Führerscheinerwerb junger Menschen in Baden-Württemberg
der Abgeordneten Matthias Gastel, Stephan Kühn (Dresden), Harald Ebner, Tabea Rößner, Markus Tressel, Dr. Valerie Wilms und der Fraktion BÜNDNIS 90/DIE GRÜNEN
Vorbemerkung
Das Mobilitätsverhalten in Deutschland wandelt sich. Vor allem Jugendliche haben ein zunehmend individuelles Mobilitätsbedürfnis und kombinieren vermehrt verschiedene Verkehrsmittel. Die Mobilität von Jugendlichen ist deshalb insbesondere in Städten weniger vom Auto abhängig als das früher der Fall war. Ein eigenes Auto und der Erwerb eines Führerscheins für Kraftfahrzeuge (Kfz) werden für junge Menschen in urbanen Gebieten weniger wichtig (vgl. Shell-PKW-Szenarien: www.prognos.com/uploads/tx_atwpubdb/140900_Prognos_ Shell_Studie_Pkw-Szenarien2040.pdf).

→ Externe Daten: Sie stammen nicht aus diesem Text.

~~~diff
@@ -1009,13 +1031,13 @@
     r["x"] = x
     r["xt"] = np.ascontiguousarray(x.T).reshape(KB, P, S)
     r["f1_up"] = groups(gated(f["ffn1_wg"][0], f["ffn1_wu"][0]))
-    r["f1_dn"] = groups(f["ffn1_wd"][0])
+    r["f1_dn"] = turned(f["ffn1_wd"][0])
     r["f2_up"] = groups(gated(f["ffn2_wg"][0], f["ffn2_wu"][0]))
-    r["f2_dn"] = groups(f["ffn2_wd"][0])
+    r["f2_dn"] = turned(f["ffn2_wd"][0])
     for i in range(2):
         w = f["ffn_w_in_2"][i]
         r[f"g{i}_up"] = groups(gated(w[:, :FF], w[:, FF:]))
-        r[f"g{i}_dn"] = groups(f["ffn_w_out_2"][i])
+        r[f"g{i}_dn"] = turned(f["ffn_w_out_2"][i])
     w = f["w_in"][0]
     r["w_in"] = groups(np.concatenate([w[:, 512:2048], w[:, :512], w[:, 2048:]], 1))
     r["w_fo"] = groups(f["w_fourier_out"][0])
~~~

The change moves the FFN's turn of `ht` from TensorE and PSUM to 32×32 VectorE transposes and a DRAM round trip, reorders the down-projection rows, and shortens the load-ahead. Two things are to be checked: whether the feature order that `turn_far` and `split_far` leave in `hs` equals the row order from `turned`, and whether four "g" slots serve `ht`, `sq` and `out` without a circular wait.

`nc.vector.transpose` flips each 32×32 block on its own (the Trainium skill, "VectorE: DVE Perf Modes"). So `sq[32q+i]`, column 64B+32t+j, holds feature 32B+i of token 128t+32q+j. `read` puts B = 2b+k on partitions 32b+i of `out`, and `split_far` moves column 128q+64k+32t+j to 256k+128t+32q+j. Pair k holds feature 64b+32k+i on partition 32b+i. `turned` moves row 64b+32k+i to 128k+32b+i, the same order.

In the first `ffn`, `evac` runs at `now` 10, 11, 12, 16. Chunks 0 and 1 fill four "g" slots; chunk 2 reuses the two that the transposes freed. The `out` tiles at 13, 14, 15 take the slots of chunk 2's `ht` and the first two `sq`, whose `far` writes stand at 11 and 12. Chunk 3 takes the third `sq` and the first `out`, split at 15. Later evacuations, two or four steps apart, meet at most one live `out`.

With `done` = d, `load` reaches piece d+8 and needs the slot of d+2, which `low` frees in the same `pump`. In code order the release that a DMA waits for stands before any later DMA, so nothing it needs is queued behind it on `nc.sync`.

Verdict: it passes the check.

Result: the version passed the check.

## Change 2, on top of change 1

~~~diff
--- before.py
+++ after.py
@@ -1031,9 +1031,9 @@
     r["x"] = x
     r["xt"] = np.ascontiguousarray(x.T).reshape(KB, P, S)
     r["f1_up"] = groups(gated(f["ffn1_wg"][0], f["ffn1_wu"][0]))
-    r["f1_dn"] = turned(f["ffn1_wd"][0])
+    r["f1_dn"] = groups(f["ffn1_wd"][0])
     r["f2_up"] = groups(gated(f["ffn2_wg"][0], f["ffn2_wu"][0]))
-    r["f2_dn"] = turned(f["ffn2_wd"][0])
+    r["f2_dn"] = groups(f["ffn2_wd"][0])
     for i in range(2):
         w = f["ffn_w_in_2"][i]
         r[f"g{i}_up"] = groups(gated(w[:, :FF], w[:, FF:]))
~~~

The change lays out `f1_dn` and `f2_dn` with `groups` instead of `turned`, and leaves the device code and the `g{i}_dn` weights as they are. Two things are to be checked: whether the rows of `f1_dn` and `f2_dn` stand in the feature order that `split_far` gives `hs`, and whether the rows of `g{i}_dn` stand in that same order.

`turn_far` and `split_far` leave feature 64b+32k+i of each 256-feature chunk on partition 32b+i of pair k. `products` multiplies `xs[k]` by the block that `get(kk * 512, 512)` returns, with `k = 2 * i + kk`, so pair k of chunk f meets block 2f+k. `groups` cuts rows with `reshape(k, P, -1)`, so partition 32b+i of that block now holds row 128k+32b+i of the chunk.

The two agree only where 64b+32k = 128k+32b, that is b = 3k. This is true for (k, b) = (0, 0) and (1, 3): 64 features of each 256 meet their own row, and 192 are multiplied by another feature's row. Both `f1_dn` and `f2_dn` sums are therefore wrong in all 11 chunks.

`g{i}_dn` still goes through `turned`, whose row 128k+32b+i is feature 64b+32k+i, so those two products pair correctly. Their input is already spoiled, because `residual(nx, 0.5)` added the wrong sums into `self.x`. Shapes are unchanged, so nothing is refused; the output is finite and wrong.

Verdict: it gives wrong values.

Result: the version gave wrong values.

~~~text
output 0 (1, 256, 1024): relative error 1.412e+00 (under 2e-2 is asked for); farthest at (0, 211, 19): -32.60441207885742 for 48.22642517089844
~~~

Wir fragen die Bundesregierung:
Fragen2
Wie viele Führerscheinerteilungen im Kfz-Bereich (Führerscheinklassen B und BE) gab es in den letzten 20 Jahren (spätestens seit 2004) bis einschließlich 2016 bei jungen Menschen (17- bis einschließlich 21-Jährige) in den 35 Stadt- und Landkreisen von Baden-Württemberg, und wie hoch waren zeitgleich die Bevölkerungszahlen der jeweiligen Jahrgänge in den erfragten Stadt- und Landkreisen Baden-Württembergs (bitte die Zahlen für jeden Stadt- und Landkreis in Baden-Württemberg sowie landesweit auflisten und nach den einzelnen Jahrgängen aufschlüsseln, bitte als Excel-Datei zur Verfügung stellen)?

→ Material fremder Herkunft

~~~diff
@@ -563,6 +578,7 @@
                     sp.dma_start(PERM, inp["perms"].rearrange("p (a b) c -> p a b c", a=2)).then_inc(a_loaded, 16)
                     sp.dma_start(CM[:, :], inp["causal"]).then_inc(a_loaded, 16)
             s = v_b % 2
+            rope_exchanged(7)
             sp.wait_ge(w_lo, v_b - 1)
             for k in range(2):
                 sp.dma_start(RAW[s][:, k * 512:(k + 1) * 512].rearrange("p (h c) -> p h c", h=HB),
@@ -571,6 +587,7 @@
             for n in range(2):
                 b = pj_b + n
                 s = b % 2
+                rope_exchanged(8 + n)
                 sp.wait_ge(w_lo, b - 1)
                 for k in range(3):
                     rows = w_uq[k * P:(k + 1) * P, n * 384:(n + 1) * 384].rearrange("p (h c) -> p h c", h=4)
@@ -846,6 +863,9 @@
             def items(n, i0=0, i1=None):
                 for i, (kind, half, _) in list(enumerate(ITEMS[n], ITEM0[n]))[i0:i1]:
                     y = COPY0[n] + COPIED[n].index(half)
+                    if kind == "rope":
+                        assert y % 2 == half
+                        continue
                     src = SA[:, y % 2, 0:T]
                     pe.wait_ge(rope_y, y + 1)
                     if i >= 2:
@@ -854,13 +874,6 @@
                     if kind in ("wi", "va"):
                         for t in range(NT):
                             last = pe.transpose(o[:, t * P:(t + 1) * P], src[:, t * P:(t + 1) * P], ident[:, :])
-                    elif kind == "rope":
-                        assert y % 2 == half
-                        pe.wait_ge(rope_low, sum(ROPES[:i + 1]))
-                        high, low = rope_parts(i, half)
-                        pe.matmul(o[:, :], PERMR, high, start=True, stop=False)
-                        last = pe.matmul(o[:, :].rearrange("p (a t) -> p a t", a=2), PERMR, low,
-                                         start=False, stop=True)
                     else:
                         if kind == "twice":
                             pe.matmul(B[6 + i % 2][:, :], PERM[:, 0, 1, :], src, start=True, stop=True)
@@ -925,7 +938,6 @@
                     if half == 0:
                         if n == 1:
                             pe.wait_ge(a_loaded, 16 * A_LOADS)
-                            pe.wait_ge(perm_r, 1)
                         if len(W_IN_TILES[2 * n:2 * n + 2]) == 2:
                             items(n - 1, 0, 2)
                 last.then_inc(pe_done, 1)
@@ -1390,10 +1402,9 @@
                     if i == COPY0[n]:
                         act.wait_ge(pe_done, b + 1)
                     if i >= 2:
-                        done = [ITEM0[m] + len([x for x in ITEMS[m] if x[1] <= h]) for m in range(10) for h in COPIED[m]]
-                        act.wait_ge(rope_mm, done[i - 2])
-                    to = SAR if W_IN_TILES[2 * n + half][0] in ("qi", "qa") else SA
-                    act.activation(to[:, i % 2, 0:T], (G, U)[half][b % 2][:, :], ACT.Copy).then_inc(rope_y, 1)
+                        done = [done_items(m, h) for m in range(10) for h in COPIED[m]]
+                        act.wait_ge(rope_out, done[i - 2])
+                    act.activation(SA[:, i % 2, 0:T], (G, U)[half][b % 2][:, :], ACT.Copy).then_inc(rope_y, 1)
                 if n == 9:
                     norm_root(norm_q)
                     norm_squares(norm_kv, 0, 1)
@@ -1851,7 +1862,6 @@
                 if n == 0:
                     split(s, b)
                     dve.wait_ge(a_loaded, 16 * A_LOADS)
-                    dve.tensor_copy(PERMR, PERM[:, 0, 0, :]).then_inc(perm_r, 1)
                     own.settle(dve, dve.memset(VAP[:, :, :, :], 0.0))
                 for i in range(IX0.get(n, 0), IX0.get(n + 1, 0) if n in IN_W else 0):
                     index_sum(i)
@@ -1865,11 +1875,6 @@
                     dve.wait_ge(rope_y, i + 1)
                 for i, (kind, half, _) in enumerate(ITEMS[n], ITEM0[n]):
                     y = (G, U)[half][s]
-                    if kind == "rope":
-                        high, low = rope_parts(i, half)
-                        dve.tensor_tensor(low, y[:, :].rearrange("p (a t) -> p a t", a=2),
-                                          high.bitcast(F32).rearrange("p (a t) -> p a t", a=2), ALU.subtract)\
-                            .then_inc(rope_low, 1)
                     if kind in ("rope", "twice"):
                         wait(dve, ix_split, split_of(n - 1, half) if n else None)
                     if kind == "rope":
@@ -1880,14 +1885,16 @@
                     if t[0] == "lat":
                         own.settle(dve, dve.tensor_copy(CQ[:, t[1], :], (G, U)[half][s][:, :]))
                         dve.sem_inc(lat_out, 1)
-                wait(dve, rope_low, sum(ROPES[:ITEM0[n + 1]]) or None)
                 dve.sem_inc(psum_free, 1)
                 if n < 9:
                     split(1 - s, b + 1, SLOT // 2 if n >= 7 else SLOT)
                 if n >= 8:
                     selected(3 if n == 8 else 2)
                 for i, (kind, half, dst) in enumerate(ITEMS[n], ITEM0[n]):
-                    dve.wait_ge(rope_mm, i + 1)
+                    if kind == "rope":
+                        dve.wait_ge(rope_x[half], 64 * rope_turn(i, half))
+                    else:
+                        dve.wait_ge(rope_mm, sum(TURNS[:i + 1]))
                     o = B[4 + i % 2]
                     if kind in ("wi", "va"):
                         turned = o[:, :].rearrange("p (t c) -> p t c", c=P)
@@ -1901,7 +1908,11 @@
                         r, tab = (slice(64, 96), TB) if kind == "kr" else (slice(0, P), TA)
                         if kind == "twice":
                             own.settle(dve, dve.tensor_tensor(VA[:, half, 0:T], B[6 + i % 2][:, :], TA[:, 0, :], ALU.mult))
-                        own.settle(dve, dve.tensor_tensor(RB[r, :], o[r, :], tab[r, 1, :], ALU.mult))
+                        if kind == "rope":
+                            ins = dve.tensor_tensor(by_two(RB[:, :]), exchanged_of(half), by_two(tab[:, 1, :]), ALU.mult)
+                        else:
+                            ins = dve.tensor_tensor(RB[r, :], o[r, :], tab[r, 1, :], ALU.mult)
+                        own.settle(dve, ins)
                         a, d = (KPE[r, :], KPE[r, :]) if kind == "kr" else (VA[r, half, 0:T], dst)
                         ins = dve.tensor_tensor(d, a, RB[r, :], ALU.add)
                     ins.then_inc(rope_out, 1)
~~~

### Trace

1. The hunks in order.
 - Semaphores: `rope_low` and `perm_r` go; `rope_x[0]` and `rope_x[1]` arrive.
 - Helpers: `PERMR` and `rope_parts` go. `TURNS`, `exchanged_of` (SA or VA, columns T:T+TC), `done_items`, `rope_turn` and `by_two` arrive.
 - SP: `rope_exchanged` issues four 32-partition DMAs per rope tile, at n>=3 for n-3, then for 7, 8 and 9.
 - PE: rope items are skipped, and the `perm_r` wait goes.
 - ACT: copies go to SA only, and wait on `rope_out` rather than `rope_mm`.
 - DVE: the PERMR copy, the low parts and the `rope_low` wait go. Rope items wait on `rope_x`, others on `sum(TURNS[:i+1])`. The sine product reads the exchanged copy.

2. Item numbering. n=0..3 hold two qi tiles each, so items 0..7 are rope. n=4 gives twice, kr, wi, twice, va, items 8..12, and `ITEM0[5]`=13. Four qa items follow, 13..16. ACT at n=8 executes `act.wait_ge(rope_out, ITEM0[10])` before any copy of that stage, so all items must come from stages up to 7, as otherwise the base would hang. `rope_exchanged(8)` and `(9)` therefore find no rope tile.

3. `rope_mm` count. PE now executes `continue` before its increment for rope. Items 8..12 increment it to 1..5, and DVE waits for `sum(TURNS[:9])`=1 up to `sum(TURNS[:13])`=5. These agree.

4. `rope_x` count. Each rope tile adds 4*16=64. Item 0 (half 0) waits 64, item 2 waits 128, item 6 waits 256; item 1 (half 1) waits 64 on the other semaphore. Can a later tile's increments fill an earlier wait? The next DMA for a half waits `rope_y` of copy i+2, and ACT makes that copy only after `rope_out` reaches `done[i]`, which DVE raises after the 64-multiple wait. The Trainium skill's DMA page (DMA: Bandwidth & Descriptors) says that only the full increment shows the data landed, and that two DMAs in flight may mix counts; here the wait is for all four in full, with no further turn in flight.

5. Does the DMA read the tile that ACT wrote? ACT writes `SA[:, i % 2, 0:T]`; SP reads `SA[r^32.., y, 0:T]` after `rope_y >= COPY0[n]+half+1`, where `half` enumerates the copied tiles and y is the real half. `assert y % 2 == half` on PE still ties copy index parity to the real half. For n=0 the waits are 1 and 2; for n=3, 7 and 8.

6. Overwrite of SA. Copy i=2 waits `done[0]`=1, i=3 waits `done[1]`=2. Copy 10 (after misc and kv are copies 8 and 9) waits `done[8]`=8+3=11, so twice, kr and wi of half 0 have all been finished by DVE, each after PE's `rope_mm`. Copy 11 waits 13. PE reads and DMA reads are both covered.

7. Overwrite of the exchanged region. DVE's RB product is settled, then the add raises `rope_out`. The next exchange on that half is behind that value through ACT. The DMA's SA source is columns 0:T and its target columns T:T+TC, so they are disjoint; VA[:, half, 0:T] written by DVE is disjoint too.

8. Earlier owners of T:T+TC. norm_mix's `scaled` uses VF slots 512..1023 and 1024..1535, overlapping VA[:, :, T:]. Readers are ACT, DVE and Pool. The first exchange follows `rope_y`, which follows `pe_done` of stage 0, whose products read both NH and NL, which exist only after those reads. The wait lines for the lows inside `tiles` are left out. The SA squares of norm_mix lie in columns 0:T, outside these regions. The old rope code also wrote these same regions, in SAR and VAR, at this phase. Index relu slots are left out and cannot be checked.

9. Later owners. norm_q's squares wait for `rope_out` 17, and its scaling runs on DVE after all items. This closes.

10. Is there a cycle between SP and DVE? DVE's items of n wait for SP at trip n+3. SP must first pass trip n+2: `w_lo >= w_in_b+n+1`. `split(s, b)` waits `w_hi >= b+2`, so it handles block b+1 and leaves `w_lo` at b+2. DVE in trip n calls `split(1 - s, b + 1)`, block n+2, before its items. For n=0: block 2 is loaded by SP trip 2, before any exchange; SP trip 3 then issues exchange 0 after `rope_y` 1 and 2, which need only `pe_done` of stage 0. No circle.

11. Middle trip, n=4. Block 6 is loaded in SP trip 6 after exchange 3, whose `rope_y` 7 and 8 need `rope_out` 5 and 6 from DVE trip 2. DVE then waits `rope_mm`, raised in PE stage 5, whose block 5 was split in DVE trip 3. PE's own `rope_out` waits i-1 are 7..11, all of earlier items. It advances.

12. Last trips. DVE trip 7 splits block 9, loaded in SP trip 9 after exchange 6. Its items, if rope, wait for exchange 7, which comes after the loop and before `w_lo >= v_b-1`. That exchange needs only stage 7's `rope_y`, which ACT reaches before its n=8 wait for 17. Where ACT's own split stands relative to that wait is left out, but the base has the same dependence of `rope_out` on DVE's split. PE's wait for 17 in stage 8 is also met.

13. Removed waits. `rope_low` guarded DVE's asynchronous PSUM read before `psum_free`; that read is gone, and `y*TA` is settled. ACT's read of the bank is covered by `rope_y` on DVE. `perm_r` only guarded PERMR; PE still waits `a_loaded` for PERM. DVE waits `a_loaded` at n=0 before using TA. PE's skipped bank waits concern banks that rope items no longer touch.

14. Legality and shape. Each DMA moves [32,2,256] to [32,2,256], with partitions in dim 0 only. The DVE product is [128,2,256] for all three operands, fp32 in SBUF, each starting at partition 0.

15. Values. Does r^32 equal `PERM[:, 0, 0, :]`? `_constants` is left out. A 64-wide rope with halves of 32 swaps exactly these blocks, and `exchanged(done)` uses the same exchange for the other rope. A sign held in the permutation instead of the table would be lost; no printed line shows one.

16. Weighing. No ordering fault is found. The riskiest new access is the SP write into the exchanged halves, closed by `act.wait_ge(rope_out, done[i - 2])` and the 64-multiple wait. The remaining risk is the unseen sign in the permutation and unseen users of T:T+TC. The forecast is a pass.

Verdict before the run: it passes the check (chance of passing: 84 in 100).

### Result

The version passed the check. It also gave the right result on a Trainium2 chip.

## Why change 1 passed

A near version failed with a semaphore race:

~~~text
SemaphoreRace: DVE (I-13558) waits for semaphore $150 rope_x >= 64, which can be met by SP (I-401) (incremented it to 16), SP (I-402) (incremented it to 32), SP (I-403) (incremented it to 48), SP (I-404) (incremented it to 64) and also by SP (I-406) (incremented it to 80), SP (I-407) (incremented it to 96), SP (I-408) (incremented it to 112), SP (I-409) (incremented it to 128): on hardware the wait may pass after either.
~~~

Wie viele Führerscheinerteilungen im Kfz-Bereich (Führerscheinklassen B und BE) gab es in den letzten 20 Jahren (spätestens seit 2004) bis einschließlich 2016 bei jungen Menschen (17- bis einschließlich 21-Jährige) in den 16 Bundesländern, und wie hoch waren zeitgleich die Bevölkerungszahlen der jeweiligen Jahrgänge in den erfragten Bundesländern (bitte die Zahlen für die Bundesländer und bundesweit auflisten und nach den einzelnen Jahrgängen aufschlüsseln, bitte als Excel-Datei zur Verfügung stellen)?